Cover of boxed edition, 1984

Chinese Civil War is a board wargame by World Wide Wargames (3W) in 1979 that simulates the Chinese Civil War between the Kuomintang of Chiang Kai-shek and the Communists of Mao Zedong.

==Description==
Chinese Civil War is a two-player board wargame where one player controls the Kuomintang, and the other player controls the Communists.

===Gameplay===
The game uses an alternating "I Go, You Go" system where the first player adds reinforcements, moves and attacks, then the second player has the same opportunities, completing one game turn.

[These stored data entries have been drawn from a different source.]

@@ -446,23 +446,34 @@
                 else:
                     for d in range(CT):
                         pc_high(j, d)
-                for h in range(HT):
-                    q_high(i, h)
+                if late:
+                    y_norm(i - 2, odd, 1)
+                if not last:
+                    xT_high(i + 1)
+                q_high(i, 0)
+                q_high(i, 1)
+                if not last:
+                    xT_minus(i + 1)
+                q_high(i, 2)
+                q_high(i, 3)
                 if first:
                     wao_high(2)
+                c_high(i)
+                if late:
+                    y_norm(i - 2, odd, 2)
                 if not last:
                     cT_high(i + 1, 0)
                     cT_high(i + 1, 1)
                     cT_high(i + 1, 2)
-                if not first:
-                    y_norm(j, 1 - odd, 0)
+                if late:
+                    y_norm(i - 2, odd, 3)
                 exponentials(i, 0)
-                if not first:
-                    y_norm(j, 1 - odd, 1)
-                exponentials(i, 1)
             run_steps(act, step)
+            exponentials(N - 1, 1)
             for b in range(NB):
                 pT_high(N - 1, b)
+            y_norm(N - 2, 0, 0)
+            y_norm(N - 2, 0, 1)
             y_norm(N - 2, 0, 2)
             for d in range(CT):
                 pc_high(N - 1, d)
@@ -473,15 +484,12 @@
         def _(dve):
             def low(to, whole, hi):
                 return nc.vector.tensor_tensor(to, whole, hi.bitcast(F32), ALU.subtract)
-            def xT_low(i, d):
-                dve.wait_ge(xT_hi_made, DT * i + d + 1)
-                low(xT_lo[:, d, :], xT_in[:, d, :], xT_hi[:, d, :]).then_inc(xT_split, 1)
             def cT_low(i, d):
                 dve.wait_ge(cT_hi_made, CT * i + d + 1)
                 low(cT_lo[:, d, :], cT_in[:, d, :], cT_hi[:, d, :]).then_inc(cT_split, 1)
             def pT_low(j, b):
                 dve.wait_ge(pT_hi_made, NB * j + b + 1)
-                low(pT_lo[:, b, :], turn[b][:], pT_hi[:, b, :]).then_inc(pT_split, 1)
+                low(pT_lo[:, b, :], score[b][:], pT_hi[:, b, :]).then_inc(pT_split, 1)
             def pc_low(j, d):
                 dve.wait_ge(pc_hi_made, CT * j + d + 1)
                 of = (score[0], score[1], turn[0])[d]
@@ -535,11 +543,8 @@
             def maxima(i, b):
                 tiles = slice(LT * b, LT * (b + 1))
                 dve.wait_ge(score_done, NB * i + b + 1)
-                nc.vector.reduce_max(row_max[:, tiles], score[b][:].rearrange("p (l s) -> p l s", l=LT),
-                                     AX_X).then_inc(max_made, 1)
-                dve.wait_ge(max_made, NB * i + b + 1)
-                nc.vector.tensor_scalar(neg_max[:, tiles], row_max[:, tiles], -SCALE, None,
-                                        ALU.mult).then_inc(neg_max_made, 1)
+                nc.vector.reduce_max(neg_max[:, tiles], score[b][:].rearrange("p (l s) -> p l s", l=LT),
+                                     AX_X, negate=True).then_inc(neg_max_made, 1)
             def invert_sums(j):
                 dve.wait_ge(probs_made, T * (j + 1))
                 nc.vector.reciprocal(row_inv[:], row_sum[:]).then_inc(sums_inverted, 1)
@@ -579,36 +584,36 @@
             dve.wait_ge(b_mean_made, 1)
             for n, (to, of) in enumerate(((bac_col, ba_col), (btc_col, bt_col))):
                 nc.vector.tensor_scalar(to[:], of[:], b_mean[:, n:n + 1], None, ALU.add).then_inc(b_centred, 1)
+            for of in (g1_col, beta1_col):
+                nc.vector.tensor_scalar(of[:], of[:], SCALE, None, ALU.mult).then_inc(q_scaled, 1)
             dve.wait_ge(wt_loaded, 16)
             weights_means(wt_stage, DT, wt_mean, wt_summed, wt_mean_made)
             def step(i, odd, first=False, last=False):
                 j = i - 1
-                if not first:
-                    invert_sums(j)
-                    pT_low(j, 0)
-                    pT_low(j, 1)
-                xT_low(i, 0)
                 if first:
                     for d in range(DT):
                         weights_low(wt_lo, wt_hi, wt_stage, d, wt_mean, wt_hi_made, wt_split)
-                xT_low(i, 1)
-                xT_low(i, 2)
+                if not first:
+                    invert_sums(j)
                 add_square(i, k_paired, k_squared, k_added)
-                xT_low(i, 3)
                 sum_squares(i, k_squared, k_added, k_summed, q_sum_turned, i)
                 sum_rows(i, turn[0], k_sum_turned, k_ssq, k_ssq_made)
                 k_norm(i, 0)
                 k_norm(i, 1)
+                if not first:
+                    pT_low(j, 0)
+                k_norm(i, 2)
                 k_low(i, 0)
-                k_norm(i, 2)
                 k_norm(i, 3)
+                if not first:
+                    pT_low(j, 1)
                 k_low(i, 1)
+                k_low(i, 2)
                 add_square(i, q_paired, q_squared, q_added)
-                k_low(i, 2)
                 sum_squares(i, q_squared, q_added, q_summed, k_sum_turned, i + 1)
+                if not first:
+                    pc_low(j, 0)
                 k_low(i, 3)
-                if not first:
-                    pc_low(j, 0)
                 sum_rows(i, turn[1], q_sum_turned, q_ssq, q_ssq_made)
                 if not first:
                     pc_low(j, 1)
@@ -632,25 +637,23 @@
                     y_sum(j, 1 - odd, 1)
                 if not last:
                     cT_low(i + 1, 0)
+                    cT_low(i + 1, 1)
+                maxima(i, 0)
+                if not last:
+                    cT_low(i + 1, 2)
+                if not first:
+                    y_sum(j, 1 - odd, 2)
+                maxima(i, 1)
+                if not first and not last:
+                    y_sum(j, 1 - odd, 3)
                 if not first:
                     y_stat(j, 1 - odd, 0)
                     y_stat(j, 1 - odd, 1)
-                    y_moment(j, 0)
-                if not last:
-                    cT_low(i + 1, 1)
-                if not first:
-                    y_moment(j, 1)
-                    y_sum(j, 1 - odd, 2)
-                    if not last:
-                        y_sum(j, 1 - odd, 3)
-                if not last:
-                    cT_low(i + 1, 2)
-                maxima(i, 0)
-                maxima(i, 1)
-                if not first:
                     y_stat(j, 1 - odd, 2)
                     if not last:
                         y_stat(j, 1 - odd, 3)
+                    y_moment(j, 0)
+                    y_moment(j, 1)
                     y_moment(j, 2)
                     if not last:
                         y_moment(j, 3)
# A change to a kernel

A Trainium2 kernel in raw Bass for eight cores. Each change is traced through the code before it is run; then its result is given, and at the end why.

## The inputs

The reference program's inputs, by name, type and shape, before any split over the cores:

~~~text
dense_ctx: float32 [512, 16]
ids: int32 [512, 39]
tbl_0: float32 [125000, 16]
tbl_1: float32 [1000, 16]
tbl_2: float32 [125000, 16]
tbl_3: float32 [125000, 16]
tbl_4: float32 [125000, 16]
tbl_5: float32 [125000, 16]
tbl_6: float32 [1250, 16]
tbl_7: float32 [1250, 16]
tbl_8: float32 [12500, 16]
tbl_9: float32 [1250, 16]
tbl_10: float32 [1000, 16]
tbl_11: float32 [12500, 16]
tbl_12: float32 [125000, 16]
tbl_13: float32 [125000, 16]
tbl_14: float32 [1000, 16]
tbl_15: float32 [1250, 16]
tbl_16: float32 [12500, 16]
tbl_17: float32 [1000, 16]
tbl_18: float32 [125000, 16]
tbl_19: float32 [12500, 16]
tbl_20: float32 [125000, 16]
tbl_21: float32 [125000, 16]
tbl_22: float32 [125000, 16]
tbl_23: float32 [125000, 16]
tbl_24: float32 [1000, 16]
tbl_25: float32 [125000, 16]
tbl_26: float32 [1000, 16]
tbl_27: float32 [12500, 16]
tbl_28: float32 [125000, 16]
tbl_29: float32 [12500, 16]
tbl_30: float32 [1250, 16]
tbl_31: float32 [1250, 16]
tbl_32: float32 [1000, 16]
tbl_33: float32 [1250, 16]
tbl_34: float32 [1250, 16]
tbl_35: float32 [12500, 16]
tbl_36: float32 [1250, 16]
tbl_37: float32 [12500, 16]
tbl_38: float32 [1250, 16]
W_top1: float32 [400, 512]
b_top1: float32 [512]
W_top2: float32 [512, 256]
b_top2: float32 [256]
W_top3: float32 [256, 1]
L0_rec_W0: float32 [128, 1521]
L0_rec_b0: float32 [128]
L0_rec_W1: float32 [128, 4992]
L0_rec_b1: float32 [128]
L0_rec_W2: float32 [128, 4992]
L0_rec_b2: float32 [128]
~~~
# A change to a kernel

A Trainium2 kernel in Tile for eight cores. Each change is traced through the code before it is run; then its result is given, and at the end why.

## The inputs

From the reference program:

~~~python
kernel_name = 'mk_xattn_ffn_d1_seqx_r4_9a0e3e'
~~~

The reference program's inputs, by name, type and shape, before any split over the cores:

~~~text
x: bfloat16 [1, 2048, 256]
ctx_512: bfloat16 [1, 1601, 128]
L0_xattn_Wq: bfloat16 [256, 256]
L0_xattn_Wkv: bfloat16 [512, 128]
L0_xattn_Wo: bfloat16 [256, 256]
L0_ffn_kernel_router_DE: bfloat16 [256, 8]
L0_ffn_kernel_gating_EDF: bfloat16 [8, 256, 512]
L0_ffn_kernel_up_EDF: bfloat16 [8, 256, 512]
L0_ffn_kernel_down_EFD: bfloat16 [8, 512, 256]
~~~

Communists start as guerillas, which negatively affects their combat but allows them to infiltrate by ignoring Kuomintang zones of control. The Communist player can choose to switch to conventional warfare at any time, but they then lose their infiltration ability.

To simulate the fragmented and fractious nature of the Kuomintang, the game starts with China divided into regions, each of which has a Kuomintang warlord and headquarters. If a Kuomintang unit leaves its original region, it cannot stack with other Kuomintang units in the new region. If the number of Kuomintang units in a region drops below the "garrison level" of the region (usually 3 units) then the Communists gain a free base. To further simulate the Kuomintang organizational problems, the Kuomintang player must roll a die before each attack. If a 6 is rolled, the attack does not take place.

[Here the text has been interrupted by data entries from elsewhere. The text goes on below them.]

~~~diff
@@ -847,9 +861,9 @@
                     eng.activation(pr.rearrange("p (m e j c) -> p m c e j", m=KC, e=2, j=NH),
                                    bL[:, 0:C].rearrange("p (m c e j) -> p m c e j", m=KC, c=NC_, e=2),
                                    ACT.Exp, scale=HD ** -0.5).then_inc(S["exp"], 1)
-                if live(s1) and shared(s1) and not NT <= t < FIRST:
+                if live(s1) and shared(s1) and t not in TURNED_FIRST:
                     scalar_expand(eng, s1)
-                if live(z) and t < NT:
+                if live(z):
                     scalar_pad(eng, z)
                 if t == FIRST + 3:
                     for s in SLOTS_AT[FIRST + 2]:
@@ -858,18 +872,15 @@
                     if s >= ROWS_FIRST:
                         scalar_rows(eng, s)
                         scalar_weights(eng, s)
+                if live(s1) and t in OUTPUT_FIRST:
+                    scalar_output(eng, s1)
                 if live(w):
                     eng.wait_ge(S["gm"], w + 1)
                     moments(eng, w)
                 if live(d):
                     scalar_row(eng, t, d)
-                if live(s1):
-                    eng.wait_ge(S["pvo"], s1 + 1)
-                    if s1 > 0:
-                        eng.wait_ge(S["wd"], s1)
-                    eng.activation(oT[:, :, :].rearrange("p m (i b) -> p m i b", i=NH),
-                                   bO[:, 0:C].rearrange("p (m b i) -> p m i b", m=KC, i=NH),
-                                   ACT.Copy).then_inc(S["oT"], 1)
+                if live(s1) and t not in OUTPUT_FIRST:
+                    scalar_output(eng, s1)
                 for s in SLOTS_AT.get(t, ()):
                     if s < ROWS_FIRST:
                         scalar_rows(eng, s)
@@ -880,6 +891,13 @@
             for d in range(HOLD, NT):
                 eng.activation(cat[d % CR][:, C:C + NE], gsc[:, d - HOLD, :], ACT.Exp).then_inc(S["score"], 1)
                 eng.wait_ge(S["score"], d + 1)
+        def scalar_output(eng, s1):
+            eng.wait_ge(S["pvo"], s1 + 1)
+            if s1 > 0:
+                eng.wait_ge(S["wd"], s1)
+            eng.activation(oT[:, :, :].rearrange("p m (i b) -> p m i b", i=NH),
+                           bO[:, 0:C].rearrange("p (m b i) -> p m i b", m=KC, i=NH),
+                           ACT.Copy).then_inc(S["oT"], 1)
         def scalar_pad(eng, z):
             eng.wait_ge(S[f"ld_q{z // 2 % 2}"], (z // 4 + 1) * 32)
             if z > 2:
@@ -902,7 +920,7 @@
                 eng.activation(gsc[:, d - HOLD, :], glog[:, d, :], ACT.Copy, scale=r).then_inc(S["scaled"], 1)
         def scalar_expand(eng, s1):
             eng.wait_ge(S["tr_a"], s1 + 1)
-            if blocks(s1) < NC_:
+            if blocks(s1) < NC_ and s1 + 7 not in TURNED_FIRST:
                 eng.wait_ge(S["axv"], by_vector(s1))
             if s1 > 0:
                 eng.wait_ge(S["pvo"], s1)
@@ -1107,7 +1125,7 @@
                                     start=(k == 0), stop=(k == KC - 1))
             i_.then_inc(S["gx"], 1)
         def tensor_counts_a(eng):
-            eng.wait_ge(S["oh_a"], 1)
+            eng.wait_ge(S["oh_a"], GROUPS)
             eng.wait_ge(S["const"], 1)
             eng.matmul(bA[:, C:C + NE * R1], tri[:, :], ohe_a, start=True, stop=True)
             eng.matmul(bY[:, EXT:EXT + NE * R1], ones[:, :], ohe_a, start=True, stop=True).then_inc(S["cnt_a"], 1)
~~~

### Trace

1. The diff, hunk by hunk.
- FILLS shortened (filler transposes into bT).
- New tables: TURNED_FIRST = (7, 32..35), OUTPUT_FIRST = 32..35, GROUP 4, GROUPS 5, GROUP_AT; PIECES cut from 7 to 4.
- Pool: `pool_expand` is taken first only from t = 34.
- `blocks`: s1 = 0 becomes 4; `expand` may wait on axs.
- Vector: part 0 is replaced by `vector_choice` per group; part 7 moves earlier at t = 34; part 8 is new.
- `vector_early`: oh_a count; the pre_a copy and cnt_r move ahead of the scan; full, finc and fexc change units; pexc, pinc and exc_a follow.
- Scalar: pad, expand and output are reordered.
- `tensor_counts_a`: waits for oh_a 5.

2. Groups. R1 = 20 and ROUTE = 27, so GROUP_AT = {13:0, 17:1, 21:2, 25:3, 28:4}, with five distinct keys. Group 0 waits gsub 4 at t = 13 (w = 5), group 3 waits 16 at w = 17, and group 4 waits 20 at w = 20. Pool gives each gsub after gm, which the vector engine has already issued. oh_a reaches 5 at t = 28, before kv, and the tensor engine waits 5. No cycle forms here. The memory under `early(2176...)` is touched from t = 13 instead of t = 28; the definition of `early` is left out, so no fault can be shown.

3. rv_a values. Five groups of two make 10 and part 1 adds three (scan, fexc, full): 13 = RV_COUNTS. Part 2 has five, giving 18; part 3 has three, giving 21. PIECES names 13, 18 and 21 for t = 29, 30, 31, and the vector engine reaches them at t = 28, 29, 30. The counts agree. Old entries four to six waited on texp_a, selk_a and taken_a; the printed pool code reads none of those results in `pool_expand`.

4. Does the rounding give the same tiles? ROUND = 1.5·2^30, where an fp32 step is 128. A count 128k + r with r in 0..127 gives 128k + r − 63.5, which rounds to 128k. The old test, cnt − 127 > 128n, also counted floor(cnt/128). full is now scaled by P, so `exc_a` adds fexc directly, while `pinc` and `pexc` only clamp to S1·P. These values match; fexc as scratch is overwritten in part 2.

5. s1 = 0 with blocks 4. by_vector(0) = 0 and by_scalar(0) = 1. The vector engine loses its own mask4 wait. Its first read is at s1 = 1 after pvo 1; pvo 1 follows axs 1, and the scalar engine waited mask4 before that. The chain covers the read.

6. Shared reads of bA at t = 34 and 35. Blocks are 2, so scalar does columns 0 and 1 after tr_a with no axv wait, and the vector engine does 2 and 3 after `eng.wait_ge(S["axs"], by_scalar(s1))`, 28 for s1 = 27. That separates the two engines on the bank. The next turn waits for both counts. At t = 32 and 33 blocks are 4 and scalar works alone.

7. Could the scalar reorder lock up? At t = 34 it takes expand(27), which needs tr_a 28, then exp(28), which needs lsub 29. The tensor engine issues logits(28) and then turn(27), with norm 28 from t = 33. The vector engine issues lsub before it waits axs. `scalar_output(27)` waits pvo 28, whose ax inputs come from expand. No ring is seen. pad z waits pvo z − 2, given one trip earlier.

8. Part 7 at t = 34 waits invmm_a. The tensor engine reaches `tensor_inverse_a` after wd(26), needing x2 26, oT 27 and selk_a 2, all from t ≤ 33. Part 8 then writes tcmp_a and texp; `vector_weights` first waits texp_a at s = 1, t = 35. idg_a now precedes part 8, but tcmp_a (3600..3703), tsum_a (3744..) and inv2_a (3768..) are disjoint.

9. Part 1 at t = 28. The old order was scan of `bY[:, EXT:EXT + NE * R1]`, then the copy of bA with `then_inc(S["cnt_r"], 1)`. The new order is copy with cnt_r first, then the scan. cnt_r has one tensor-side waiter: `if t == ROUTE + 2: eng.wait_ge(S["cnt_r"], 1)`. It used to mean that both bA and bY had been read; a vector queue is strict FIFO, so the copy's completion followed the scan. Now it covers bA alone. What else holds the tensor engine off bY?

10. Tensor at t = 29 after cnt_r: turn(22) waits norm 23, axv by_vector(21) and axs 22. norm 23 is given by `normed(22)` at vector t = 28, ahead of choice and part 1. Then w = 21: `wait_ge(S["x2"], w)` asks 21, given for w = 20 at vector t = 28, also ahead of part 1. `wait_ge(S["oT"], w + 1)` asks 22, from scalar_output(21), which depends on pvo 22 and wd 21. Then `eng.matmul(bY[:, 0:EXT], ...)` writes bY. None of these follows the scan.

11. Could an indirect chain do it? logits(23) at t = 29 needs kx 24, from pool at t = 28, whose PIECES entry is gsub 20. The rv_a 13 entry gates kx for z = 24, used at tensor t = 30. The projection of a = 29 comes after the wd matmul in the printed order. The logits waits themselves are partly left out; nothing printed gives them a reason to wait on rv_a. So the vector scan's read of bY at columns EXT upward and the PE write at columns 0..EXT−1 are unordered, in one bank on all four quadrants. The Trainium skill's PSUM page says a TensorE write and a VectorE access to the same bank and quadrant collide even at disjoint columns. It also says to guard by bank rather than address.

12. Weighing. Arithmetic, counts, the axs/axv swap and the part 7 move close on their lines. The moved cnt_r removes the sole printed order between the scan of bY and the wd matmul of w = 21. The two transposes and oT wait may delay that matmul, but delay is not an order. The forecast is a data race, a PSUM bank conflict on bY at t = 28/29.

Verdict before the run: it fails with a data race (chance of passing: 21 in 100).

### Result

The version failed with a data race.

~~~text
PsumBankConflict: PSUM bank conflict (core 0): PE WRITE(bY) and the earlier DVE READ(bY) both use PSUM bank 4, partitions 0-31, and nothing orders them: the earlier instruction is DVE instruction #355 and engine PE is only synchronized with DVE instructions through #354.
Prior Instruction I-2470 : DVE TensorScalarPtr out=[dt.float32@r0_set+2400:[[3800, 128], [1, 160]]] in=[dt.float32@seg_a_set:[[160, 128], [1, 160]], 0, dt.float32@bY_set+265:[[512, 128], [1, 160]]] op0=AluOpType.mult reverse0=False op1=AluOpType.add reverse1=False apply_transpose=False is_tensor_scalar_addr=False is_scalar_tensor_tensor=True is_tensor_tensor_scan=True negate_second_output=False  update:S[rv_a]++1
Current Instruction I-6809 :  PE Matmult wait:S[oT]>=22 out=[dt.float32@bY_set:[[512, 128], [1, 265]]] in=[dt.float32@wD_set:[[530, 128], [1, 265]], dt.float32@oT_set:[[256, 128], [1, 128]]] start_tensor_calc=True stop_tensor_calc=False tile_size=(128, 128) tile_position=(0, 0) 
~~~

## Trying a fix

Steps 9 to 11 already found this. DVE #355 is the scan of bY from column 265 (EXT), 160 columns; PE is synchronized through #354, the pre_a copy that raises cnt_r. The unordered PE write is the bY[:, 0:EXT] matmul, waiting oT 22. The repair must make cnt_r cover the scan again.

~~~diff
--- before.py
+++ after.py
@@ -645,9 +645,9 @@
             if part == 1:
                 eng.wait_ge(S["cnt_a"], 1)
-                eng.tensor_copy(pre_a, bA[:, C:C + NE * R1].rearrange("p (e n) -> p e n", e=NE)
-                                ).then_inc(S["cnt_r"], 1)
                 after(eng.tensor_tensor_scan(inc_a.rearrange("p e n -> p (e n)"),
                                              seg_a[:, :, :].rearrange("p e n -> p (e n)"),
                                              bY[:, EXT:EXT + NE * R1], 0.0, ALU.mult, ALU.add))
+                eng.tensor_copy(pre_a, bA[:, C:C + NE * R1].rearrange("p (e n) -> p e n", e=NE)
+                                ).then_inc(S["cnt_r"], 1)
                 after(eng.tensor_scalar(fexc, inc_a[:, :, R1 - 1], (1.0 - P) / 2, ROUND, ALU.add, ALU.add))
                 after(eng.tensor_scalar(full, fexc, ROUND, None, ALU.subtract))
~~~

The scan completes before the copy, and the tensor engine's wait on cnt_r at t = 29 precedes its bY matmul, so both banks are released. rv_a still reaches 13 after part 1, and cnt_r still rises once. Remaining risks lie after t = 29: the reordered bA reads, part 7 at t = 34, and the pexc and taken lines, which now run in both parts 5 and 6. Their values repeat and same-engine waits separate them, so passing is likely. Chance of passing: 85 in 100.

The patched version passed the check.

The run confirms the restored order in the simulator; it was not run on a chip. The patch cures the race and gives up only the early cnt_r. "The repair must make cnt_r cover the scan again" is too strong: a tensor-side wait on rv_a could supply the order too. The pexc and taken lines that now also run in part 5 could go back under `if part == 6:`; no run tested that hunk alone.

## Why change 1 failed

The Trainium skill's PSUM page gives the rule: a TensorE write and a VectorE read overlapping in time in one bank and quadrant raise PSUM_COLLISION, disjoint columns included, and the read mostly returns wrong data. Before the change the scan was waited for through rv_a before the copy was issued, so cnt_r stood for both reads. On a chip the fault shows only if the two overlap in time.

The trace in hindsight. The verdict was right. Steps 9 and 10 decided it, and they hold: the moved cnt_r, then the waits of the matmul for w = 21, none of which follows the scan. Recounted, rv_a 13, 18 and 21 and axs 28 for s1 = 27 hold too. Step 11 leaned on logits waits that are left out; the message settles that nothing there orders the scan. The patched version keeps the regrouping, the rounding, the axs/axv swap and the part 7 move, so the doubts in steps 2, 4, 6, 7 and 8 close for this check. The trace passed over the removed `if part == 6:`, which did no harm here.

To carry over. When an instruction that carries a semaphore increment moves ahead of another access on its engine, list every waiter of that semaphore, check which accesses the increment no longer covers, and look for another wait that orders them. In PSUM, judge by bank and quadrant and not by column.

The Kuomintang are also dependent on supply units to attack. These start at the southern edge of the map, and only provide supplies to units within two hexes. In order to attack in the north, the Kuomintang player must move supply units to the front lines either by rail, or by moving them to a more northern port.

Victory points are awarded for each city held at the end of the game, which lasts 18 turns.

==Publication history==
Chinese Civil War was designed by Bob Fowler, and appeared as a free pull-out game in Issue 10 of The Wargamer in 1979. 3W then released it as a boxed set in 1984.

==Reception==
In Issue 79 of Strategy & Tactics, game designer Richard Berg was not impressed, noting, "The Wargamer has picked some interesting subjects; I only wish they’d devise some interesting systems to fit."

In Issue 4 of Zone of Control, Grayde Bowen called Chinese Civil War "an interesting game with some different choices." Bowen liked the "truly splendid map", but found the rules poorly laid out and poorly explained. He pointed out the difficulty facing the Communist player, saying, "Attacking is not always a good idea for the Communists but if they don’t attack they will never win." Bowen made some suggestions for improving the game, commenting "The game length and KMT commander reliability would be better treated by a random events table than by using a roll of 6 and a set length of game. Also the number of Communist recruits could be linked to success rather than time."

In Issue 22 of Paper Wars, Michael Lin and Rich Erwin called the game "challenging, unpredictable, and quite an experience. If nothing else, the game is high on the exotic scale."

In Issue 77 of the UK magazine Games & Puzzles, Nicky Palmer noted, "The rules are generally unambiguous but not well organised. Playtesting seems to have been done thoroughly, but there are still a couple of odd points left." Palmer concluded by giving the game an Excitement grade of 4 out of 5, saying, "All in all, though, quite a bargain for Wargamer readers and worth considering for separate purchase."